For admin URL for example, you'd refer to:
$obj.access.serviceCatalog[0].endpoints[0].adminURL
Using RegEx Anyway
if ($json -match '(?s)"serviceCatalog".+?"endpoints".+?"adminURL"[^"]+"(?<adminUrl>[^"]+)".+?"token".+?"id"[^"]+"(?<tokenID>[^"]+)".+?"tenant".+?"id"[^"]+"(?<tenantID>[^"]+)') {
$Matches['adminURL']
$Matches['tokenID']
$Matches['tenantID']
}
RegEx Breakdown:
(?s) tells the regex engine that . matches anything, including newlines (by default it wouldn't).
Of course all of the "whatever" parts just match literally.
.+? matches 1 or more of any character (including newlines since we're using s), and the ? makes it non-greedy.
[^"]+ this matches 1 or more characters that are not a double quote.
() is a capturing group.

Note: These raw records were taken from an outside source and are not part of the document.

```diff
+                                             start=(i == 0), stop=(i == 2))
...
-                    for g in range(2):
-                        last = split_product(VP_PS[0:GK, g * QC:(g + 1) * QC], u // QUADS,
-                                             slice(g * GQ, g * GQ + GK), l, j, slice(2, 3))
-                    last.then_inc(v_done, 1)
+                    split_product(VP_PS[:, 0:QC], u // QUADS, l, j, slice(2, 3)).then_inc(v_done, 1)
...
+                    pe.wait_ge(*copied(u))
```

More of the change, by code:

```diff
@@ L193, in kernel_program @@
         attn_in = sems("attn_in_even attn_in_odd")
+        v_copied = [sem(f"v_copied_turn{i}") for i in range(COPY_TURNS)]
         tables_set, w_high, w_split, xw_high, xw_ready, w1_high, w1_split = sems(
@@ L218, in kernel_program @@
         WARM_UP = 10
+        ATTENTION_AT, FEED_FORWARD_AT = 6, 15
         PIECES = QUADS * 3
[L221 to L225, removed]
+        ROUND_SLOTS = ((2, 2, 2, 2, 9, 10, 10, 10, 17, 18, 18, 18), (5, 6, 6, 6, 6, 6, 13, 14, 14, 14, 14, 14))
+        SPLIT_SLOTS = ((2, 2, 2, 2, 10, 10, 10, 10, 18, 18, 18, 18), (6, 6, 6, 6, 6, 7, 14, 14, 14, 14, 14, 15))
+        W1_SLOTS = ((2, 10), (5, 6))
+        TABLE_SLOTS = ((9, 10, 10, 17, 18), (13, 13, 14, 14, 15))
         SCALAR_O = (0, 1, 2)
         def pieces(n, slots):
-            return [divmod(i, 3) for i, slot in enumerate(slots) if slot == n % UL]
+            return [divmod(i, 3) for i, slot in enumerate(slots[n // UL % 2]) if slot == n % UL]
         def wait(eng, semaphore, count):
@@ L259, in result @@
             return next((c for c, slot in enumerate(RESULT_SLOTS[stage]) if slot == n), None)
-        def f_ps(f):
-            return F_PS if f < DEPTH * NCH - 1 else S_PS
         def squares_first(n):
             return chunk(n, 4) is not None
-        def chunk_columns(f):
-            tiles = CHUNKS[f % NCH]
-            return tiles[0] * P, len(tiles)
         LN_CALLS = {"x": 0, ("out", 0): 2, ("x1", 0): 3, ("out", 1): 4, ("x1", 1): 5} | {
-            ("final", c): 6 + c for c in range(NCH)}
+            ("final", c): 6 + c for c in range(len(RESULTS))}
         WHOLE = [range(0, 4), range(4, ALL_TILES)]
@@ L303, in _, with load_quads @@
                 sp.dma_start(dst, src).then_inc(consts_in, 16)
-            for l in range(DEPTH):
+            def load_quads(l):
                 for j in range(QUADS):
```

By using (?<name>) we can refer back to the group later by name rather than number, just a nicety.
So the basic idea is to look for the literals, then get to a point where we can capture the values needed. After a -regex operator match in PowerShell, the $Matches variable is populated with the matches, groups, etc.
Note that this relies on the values being in the order they are in the posted JSON. If they were in a different order it would fail.
To work around that you could split this into 3 different regex matches.